La gamme de publications Strategidea vulgarise les concepts clés de la gestion stratégique dans le contexte des entreprises agricoles familiales.

Afin de faciliter la présentation des apports théoriques et méthodologiques, la démarche stratégique est déclinée en trois moments :

  • La réflexion stratégique
  • Le pilotage stratégique
  • La communication de la stratégie

Cette publication traite de la réflexion stratégique.
Le pilotage et la communication stratégiques feront l’objet de publications ultérieures.

La stratégie, c’est quoi ?

A l’origine, le mot stratégie vient du domaine militaire. Elle désignait l’art de coordonner l’action de l’ensemble des forces de la nation pour conduire une guerre ou préserver la paix. Par la suite, le terme stratégie est tombé dans le secteur des entreprises et des organisations. A partir des années 1980, les premières approches de gestion stratégique en agriculture se sont développées, d’abord aux Etats-Unis puis en Europe (Capitaine, 2013).

Dans les secteurs de l’économie classique, plusieurs définitions de la stratégie d’entreprise coexistent. Une définition, au premier abord assez simple, propose qu’elle soit «l’orientation à long terme d’une organisation» (Johnson & Al., 2014). Relevons trois autres définitions «historiques» :

  • «La détermination des buts et des objectifs à long terme dans une entreprise et l’adoption des actions et des allocations de ressources nécessaires pour atteindre ces buts.» Alfred Chandler
  • «La stratégie concurrentielle consiste à être différent. Elle implique de choisir un périmètre d’activité distinct et de proposer une combinaison de valeur unique.» Michael Porter
  • «Une configuration dans un flux de décision» Henry Mintzberg

Aucune de ces définitions n’exclut les autres. Elles insistent tour à tour sur des aspects différents de la stratégie, comme la mobilisation des ressources de l’entreprise, le potentiel d’adaptation à l’environnement concurrentiel, et la prise de décision.

Pour l’entreprise agricole dans son contexte, «l’adaptation continue aux changements de l’environnement» est une source de profonds paradoxes et de complexité en raison même de la nature du métier d’agriculteur.

Les rythmes naturels de l’exploitation agricole sont régulés par des temps longs, ceux des saisons, ceux des cycles de développement des plantes et des animaux, des rotations des cultures, de la mise en place de moyens de production spécifiques, etc.
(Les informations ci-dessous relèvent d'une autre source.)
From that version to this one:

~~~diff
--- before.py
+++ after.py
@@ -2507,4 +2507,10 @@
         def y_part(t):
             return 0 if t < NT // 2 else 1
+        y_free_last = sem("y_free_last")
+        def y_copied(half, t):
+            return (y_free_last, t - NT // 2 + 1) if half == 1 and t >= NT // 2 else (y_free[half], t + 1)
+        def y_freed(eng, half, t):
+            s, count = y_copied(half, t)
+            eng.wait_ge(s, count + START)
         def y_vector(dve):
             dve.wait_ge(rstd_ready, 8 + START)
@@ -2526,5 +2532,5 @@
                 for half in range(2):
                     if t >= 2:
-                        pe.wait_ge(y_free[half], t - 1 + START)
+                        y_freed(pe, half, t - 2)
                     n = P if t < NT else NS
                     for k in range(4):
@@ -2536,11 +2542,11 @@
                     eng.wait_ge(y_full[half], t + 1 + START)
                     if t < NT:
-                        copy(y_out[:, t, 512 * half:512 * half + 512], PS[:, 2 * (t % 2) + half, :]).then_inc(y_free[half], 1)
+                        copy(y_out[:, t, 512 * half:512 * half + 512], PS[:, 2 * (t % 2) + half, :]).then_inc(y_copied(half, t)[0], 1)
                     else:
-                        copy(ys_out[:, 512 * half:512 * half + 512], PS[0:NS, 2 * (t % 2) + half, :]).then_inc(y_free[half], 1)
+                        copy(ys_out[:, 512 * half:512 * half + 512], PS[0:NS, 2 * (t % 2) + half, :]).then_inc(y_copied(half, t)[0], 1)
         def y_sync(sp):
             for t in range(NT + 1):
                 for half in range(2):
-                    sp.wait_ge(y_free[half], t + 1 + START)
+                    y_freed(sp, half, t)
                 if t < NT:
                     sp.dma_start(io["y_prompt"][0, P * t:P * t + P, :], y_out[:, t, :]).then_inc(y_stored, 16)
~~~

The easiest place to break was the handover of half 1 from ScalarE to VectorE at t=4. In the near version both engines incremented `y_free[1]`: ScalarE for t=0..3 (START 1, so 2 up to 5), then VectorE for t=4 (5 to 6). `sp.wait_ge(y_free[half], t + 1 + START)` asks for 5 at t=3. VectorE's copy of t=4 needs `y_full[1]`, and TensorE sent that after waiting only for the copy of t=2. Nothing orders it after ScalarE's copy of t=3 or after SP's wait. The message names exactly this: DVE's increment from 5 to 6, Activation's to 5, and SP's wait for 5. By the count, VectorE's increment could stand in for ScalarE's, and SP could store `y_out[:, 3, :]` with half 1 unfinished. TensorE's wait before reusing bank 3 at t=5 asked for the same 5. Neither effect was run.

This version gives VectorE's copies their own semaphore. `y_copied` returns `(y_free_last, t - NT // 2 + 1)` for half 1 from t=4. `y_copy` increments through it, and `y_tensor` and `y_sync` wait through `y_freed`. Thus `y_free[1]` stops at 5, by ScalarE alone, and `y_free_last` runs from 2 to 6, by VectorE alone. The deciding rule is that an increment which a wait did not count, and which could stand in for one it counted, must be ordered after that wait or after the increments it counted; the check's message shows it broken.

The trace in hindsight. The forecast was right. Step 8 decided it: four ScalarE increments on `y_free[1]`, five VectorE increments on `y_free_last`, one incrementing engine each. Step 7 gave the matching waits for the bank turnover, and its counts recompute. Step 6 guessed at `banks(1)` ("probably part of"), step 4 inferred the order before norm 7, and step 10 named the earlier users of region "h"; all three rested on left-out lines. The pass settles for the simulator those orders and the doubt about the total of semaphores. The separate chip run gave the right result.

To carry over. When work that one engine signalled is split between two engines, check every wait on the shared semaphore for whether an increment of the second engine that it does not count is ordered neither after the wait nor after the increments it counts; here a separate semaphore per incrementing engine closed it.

Ces rythmes naturels sont souvent en collision avec la rapidité des rythmes de l’économie des marchés et avec les tendances de standardisation (accentuées par le faible poids de chaque entreprise sur le marché). Les moyens de production de l’entreprise agricole nécessitent des investissements et des capitaux conséquents. En conséquence, les capacités d’adaptation des entreprises agricoles suivent des trajectoires plutôt de type «paquebot».
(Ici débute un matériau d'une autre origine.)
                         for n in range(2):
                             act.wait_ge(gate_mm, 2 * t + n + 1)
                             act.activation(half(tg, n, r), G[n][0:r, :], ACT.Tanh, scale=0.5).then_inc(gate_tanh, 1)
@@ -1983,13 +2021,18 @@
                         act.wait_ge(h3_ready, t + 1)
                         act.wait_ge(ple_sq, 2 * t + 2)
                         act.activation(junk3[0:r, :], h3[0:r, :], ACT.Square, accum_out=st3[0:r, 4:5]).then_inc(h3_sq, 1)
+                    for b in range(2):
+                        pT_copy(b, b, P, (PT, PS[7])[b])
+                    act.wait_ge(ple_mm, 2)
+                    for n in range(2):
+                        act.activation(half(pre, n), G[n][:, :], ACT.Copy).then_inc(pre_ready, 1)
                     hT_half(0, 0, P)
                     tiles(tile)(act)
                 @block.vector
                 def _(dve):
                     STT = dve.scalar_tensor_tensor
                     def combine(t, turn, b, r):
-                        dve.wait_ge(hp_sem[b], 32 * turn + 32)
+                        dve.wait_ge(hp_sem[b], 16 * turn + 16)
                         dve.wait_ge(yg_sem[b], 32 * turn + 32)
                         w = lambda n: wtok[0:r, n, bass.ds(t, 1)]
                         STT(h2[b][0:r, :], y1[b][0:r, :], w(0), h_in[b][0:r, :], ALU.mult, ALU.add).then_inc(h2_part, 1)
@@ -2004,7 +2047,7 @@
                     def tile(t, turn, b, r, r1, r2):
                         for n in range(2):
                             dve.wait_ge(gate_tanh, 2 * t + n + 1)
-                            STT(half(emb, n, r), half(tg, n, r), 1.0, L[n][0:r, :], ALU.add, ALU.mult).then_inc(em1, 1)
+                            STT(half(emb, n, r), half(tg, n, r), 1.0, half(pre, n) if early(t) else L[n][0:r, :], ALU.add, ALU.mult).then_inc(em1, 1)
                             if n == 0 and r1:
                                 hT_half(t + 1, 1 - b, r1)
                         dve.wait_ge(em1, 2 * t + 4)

A côté de l’économie de marché, l’entreprise agricole a une fonction d’occupation de l’espace rural, ce qui implique une autre grille de lecture que celle de l’économie, et ajoute un volet politique et sociétal très fort à l’environnement de l’entreprise agricole.

Revenons à la définition de la gestion stratégique. Il s’agit du processus par lequel le dirigeant (ou les dirigeants en famille ou en communauté d’exploitation) s’adapte en continu aux changements de l’environnement guidé par une orientation de son entreprise sur le long terme.

Si l’entreprise agricole est une entreprise à part entière, notons une autre spécificité majeure du domaine agricole. C’est la place prépondérante occupée par les personnes physiques. L’expression «stratégie d’entreprise» serait d’une certaine manière exagérée. Il s’agit toujours la stratégie de l’agricultrice ou de l’agriculteur qui est inscrite dans un ensemble plus vaste comprenant des interrelations de l’entreprise avec la famille. Tout aussi inadéquate serait l’expression «stratégie personnelle» ou «individuelle». On parlera plutôt de motivations, d’aspirations ou de finalités personnelles.

Faisons un dernier constat, dans les faits, les agriculteur-trice-s font peu appel à des procédures de gestion formalisées dans la conduite de leur entreprise. Beaucoup s’appuient sur leur intuition et leur expérience, sur une compréhension globale et empirique, pour prendre leurs décisions.